Ingevolge vaste rechtspraak is het, wanneer een bestuursorgaan stelt dat na onderzoek is gebleken dat een bepaald document niet of niet meer bij hem berust en een dergelijke mededeling niet ongeloofwaardig voorkomt, in beginsel aan degene die om informatie verzoekt om aannemelijk te maken dat een bepaald document toch bij dat bestuursorgaan berust.
Ingevolge artikel 4:82, Awb kan een bestuursorgaan ter motivering van een besluit verwijzen naar een vaste gedragslijn voorzover deze is neergelegd in een beleidsregel.
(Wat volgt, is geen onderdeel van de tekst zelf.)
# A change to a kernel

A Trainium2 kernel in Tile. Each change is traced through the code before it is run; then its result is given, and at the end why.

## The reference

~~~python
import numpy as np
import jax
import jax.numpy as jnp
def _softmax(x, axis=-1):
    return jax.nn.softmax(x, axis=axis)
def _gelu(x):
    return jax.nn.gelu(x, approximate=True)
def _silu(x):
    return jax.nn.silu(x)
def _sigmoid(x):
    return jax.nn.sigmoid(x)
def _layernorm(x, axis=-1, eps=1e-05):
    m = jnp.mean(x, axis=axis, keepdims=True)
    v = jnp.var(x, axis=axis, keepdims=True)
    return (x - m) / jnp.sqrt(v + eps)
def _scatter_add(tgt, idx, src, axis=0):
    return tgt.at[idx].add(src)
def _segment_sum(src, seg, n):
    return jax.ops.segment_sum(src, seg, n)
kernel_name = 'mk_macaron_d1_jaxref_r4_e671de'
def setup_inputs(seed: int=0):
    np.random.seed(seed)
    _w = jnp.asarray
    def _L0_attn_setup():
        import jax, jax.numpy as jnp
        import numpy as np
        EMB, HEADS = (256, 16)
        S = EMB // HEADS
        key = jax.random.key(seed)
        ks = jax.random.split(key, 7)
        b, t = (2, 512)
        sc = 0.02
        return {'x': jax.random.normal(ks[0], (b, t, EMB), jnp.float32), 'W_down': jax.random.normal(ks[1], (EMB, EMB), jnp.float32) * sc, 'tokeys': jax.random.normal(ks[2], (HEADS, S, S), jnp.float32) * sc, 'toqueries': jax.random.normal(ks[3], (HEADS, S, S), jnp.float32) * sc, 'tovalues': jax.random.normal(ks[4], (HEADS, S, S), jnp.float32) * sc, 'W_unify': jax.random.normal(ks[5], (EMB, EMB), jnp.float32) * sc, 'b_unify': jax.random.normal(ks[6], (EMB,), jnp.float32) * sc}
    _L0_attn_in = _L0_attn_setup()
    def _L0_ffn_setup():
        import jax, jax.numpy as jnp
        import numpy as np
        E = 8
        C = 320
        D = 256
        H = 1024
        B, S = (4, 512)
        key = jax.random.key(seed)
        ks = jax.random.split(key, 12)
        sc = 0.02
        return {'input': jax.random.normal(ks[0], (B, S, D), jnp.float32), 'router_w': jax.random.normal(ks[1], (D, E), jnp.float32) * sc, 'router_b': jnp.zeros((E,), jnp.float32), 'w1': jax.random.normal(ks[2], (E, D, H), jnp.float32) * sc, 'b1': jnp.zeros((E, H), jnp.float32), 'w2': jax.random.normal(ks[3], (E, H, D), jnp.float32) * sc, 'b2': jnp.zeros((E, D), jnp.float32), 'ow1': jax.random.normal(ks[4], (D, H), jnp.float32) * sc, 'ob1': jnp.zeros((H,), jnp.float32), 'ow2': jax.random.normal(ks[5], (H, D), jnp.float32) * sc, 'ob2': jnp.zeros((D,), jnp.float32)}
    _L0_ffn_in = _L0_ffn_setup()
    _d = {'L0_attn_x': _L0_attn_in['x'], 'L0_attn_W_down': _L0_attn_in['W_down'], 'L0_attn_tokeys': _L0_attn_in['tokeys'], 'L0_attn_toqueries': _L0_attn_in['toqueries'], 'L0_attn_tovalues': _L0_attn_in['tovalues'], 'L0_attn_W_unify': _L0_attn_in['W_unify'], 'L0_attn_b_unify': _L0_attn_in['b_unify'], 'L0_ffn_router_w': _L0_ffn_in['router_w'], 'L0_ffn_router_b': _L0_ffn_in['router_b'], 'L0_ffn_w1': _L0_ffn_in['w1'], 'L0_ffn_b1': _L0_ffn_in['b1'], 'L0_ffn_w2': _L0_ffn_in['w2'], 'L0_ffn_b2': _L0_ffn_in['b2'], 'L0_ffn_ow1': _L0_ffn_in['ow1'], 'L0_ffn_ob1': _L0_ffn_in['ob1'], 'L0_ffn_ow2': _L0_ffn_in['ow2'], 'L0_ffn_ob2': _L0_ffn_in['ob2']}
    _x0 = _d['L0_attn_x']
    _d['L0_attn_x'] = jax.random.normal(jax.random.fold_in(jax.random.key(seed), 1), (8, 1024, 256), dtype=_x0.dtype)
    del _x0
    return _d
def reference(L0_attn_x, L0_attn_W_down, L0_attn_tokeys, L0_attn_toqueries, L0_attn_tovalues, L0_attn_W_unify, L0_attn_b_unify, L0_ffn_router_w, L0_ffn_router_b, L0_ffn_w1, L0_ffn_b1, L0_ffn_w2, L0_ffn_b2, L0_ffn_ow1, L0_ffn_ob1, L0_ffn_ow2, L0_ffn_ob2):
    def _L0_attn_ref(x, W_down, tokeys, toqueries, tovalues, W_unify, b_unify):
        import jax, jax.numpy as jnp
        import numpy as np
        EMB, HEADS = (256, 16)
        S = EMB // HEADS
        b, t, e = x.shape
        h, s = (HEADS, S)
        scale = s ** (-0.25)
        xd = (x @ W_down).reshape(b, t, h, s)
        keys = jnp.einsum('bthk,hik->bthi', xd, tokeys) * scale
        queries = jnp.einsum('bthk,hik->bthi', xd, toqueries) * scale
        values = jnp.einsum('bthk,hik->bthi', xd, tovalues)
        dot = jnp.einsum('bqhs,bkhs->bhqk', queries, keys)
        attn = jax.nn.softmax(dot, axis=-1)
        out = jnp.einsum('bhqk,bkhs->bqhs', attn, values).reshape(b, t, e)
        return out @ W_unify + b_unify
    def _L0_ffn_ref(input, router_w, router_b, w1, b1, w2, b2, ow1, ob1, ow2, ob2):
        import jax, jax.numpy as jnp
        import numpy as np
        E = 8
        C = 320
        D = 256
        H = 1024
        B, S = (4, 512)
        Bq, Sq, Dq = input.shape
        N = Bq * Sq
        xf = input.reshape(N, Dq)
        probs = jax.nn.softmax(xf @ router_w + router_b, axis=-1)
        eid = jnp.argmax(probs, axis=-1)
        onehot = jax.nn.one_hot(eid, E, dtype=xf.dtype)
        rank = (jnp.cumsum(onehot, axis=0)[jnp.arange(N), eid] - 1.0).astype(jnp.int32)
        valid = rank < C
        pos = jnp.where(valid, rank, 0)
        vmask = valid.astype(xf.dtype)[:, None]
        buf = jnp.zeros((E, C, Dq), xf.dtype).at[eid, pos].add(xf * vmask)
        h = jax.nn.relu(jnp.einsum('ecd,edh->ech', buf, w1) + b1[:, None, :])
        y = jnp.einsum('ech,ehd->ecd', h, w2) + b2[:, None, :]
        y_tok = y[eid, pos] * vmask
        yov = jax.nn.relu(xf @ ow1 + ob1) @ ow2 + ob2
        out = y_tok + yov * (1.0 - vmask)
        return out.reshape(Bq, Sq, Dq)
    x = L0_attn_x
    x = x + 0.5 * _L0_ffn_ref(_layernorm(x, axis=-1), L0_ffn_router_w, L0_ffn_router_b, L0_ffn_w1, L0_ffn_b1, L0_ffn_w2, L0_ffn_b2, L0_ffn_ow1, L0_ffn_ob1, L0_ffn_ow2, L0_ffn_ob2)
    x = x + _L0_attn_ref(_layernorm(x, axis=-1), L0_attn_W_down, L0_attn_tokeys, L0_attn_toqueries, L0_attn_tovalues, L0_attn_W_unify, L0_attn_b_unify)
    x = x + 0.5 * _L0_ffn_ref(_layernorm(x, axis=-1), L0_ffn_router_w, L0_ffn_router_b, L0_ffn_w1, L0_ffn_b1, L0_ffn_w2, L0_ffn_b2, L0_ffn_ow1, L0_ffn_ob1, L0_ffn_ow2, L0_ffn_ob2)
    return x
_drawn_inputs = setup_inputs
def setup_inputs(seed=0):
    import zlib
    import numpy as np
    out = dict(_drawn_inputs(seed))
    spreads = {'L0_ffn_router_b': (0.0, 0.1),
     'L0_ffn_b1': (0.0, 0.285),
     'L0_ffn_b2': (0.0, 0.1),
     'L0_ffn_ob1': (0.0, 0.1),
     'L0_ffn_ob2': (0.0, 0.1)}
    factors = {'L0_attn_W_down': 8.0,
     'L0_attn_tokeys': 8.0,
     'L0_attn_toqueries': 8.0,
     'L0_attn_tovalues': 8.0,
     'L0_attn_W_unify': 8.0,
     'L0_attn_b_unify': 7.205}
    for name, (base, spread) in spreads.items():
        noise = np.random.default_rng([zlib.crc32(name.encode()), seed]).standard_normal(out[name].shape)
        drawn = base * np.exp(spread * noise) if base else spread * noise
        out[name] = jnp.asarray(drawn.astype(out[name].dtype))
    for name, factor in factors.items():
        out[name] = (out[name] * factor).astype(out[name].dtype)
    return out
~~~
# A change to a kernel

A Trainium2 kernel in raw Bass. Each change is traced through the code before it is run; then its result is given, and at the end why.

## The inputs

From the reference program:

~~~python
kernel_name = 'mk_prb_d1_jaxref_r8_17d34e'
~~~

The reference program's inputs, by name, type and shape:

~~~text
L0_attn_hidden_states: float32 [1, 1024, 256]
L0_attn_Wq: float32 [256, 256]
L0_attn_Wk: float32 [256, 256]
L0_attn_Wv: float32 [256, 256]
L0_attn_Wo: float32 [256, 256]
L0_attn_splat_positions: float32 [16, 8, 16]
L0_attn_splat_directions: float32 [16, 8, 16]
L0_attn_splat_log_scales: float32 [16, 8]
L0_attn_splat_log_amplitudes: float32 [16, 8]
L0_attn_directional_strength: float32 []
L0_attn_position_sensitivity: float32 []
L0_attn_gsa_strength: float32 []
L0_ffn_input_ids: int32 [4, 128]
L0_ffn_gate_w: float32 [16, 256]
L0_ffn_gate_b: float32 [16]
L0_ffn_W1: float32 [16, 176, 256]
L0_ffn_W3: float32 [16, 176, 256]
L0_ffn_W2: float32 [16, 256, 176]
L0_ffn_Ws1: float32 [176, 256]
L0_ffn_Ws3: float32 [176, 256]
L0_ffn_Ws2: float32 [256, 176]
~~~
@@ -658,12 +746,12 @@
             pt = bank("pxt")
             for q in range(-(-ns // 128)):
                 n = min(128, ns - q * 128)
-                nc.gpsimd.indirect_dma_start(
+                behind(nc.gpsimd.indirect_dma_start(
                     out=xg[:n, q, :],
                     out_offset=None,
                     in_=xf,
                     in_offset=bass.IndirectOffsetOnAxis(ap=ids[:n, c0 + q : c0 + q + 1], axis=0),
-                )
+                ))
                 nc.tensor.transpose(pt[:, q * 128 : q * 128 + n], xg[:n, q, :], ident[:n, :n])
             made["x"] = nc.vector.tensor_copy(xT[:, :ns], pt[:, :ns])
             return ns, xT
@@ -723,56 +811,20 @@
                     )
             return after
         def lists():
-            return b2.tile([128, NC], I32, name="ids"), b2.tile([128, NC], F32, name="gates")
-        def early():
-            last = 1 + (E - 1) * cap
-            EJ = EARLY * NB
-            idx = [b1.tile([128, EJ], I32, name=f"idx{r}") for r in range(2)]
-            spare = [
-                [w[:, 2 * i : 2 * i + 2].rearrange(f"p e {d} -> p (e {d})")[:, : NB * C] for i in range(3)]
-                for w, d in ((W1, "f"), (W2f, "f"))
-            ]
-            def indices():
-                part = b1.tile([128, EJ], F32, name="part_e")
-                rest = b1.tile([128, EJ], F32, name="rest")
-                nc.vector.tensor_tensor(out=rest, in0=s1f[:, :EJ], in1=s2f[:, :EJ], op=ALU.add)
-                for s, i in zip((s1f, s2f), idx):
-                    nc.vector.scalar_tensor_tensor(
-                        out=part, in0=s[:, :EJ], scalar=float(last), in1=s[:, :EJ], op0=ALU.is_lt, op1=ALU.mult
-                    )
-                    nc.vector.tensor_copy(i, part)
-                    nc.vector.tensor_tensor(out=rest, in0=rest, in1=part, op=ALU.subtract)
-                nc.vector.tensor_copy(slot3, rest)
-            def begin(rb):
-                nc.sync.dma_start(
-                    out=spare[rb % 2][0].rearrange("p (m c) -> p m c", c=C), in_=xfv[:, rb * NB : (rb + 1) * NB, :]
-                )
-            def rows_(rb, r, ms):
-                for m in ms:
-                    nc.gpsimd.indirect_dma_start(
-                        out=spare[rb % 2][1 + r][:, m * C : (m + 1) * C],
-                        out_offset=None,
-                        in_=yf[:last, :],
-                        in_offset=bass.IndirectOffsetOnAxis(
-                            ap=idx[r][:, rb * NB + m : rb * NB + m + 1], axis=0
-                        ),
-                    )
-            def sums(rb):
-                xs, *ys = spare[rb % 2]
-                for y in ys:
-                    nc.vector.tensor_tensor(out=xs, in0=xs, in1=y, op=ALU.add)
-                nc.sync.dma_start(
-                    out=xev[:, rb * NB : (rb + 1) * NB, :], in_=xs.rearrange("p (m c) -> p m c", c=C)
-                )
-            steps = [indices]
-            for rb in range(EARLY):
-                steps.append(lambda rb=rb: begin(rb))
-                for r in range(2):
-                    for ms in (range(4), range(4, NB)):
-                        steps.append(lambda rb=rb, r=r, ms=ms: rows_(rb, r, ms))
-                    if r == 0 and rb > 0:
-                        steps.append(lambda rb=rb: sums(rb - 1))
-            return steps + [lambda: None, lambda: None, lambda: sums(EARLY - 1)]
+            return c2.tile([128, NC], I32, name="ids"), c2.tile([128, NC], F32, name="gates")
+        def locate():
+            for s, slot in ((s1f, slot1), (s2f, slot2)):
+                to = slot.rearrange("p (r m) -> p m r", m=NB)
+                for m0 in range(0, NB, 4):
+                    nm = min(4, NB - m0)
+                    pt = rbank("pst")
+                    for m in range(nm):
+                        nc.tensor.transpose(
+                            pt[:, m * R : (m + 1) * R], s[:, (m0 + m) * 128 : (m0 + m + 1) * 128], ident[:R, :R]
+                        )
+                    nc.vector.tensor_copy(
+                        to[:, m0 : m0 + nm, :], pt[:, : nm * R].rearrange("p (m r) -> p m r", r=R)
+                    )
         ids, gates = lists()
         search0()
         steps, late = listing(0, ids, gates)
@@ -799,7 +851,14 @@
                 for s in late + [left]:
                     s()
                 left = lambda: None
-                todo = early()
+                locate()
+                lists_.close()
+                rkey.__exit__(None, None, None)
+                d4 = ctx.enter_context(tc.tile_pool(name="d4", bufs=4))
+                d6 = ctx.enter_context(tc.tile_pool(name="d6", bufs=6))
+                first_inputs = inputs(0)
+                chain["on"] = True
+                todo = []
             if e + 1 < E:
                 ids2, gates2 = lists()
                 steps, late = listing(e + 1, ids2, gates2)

Eiser gaat in beroep en verstrekt daarbij tevens een kopie van een document waarut blijkt dat de gevraagde documenten wel bestaan.
De rechter oordeelt, dat het bestuursorgaan uit mag gaan van de beleidsregel en op basis daarvan mag concluderen dat er geen documenten aanwezig zijn. Ondanks het concreet noemen van documenten stelt de rechtbank dat eiser niet aannemelijk heeft gemaakt dat onder verweerder wel documenten met de gevraagde informatie berusten.
Is hier sprake van een juridische dwaling of heeft de rechter wel gelijk?